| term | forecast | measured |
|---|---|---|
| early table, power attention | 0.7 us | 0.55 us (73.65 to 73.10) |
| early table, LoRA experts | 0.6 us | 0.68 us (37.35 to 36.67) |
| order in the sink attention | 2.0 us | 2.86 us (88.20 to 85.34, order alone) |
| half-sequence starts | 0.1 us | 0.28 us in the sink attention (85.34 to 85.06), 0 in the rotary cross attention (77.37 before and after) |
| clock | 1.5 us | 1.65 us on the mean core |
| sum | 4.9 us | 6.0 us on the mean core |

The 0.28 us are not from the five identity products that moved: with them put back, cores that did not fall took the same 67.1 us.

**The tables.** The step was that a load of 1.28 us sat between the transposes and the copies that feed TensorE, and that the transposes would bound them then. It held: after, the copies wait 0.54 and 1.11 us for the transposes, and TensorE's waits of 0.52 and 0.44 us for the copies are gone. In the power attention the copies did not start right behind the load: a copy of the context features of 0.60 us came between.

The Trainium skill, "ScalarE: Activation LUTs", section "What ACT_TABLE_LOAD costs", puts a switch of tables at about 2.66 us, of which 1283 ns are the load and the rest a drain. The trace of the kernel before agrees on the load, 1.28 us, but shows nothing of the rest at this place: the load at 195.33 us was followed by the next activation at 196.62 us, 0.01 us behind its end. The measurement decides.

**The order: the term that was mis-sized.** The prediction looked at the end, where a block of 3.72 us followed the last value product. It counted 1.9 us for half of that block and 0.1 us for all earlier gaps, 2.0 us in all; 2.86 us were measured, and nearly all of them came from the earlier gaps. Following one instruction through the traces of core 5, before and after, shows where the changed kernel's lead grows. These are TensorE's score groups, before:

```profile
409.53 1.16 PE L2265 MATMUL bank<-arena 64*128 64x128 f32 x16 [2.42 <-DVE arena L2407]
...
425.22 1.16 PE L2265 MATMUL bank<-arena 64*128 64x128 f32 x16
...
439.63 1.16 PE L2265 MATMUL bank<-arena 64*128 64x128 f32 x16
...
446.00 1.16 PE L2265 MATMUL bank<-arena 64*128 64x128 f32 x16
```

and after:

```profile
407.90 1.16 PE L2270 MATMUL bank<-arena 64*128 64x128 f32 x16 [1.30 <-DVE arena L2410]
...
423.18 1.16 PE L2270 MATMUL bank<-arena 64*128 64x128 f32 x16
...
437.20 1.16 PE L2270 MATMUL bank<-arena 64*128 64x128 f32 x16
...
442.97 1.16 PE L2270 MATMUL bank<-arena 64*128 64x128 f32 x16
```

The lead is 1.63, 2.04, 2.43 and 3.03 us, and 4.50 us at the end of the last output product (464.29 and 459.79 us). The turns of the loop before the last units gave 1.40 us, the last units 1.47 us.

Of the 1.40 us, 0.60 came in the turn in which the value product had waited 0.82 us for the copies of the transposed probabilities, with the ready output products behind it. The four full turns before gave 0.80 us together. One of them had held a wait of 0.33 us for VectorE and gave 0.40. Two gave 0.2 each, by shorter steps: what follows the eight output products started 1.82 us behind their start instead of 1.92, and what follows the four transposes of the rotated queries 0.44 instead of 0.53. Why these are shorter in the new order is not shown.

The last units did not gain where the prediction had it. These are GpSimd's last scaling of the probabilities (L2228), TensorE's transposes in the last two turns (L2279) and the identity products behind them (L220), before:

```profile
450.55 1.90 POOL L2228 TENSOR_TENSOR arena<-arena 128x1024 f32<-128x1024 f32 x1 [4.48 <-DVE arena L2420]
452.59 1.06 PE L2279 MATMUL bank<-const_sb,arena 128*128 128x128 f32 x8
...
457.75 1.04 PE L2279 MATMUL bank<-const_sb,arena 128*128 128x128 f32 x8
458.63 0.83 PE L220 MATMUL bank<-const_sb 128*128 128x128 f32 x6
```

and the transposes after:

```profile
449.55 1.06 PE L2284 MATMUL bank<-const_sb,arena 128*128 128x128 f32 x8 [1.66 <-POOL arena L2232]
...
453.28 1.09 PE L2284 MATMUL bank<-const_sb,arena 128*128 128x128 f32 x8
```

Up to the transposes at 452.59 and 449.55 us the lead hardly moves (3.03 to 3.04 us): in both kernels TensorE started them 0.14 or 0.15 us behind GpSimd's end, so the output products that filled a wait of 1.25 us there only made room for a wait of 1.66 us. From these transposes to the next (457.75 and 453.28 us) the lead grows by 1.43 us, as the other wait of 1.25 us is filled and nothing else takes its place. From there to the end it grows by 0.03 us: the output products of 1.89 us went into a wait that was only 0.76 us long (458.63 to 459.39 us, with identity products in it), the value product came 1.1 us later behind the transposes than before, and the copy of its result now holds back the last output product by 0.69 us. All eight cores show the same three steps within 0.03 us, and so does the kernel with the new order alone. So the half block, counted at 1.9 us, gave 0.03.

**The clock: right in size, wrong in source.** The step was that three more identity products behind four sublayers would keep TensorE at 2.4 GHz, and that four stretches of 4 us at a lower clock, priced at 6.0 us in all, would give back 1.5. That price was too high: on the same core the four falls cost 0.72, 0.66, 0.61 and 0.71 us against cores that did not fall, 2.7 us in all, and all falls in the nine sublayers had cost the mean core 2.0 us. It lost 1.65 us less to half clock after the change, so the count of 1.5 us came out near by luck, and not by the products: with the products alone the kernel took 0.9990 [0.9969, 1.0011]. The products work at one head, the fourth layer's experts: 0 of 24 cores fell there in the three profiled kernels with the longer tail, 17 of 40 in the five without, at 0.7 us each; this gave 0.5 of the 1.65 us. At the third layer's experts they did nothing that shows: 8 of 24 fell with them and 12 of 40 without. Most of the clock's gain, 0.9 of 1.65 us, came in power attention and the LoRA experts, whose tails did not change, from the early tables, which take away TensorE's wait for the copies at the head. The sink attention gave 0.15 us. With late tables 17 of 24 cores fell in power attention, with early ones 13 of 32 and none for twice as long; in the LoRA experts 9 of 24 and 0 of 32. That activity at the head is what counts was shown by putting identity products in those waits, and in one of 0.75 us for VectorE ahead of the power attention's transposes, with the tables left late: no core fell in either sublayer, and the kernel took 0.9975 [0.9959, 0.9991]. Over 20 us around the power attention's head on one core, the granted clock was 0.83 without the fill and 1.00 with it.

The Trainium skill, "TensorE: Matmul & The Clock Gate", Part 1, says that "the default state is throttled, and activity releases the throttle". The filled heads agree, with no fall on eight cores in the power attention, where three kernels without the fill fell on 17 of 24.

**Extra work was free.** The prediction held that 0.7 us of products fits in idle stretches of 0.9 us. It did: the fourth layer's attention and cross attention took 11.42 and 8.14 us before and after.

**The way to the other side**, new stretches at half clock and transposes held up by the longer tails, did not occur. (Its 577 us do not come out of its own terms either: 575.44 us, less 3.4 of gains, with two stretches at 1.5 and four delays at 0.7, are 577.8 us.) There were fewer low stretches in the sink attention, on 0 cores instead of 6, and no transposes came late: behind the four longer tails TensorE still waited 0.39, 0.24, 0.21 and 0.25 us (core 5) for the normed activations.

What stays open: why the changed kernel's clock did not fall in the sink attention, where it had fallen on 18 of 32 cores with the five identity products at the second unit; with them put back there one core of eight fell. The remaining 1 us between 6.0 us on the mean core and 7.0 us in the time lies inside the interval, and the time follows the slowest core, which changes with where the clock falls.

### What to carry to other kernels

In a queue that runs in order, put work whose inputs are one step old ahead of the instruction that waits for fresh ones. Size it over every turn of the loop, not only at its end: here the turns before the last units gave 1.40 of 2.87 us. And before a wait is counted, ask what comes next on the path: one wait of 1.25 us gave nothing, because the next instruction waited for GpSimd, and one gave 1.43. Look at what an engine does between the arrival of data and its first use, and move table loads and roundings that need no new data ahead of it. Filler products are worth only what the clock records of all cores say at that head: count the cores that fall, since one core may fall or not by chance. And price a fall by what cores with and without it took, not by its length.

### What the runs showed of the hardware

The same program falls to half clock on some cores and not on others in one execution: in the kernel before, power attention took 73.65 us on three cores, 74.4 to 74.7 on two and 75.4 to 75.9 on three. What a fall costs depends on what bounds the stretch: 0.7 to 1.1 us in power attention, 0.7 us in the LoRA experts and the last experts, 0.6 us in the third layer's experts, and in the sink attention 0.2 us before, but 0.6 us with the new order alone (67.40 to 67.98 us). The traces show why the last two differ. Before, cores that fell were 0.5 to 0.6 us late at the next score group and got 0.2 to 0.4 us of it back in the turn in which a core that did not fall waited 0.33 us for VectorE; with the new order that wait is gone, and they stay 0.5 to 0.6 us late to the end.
○ ○ ○ ○ ○
- **Activity**: In the listing above, find the line containing "us came between." and the line containing "The measurement decides.", then repeat those two lines and everything between them exactly.

- **Response for this exercise**:
**The tables.** The step was that a load of 1.28 us sat between the transposes and the copies that feed TensorE, and that the transposes would bound them then. It held: after, the copies wait 0.54 and 1.11 us for the transposes, and TensorE's waits of 0.52 and 0.44 us for the copies are gone. In the power attention the copies did not start right behind the load: a copy of the context features of 0.60 us came between.

The Trainium skill, "ScalarE: Activation LUTs", section "What ACT_TABLE_LOAD costs", puts a switch of tables at about 2.66 us, of which 1283 ns are the load and the rest a drain. The trace of the kernel before agrees on the load, 1.28 us, but shows nothing of the rest at this place: the load at 195.33 us was followed by the next activation at 196.62 us, 0.01 us behind its end. The measurement decides.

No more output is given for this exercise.